[Supplied data Boundary: Start]

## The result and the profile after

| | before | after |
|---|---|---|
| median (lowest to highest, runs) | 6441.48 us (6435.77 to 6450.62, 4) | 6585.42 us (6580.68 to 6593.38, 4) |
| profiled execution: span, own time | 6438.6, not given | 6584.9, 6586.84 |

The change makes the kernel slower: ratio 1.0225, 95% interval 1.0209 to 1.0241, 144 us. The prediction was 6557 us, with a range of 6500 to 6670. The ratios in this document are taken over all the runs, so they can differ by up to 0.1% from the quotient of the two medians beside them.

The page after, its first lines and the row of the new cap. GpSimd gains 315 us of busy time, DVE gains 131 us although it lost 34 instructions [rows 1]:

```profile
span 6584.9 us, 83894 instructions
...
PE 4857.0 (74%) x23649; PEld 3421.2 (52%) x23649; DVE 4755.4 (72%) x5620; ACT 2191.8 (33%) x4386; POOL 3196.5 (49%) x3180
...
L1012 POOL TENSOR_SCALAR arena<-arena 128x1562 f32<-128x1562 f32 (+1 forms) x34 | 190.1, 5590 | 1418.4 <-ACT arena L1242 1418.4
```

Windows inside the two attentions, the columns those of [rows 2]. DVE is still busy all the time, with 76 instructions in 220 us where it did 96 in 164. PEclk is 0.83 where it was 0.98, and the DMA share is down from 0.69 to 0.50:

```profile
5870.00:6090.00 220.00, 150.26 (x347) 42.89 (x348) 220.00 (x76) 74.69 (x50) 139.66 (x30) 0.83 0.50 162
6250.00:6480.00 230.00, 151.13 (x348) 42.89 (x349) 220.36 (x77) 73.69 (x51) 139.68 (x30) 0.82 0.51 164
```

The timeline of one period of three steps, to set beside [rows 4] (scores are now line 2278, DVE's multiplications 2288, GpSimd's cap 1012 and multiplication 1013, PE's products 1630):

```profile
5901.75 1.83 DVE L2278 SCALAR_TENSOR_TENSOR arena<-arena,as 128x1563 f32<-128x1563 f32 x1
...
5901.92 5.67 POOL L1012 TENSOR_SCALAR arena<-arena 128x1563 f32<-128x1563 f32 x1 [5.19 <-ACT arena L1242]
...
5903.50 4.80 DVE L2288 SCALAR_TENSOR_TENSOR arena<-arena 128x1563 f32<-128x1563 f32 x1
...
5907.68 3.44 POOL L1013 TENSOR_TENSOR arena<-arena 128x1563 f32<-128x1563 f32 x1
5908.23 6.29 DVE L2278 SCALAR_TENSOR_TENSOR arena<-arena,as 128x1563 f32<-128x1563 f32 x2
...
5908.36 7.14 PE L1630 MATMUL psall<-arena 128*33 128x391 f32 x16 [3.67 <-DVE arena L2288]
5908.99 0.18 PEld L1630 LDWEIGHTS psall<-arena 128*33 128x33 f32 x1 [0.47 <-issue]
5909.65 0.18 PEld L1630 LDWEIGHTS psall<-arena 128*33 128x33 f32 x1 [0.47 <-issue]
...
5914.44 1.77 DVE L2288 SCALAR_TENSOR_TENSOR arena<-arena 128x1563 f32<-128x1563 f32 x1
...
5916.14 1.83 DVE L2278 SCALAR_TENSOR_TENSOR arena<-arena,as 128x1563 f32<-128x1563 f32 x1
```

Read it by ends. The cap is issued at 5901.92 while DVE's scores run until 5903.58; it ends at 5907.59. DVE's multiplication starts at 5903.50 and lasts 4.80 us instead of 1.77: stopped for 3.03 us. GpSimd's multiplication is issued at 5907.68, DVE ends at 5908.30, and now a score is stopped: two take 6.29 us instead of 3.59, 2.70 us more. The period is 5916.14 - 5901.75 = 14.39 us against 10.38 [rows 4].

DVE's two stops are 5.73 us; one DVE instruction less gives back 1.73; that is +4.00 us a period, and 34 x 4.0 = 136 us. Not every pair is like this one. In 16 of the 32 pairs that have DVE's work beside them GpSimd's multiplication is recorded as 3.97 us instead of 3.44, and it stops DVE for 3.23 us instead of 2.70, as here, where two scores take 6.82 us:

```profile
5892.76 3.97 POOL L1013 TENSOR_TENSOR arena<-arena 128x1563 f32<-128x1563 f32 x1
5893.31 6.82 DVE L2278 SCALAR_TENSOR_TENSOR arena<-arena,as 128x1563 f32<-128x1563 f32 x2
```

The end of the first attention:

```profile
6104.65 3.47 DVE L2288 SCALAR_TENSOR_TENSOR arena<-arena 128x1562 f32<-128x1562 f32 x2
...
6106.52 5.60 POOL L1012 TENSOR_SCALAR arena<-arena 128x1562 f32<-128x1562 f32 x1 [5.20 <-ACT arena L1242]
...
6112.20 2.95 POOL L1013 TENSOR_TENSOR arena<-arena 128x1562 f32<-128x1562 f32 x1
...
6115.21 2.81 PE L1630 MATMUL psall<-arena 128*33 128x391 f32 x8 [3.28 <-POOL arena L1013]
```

[Supplied data Boundary: End]

Aim of the task: Only a number is expected in reply: how many lines of the entries hold the word "where"?

Finished exercise: 2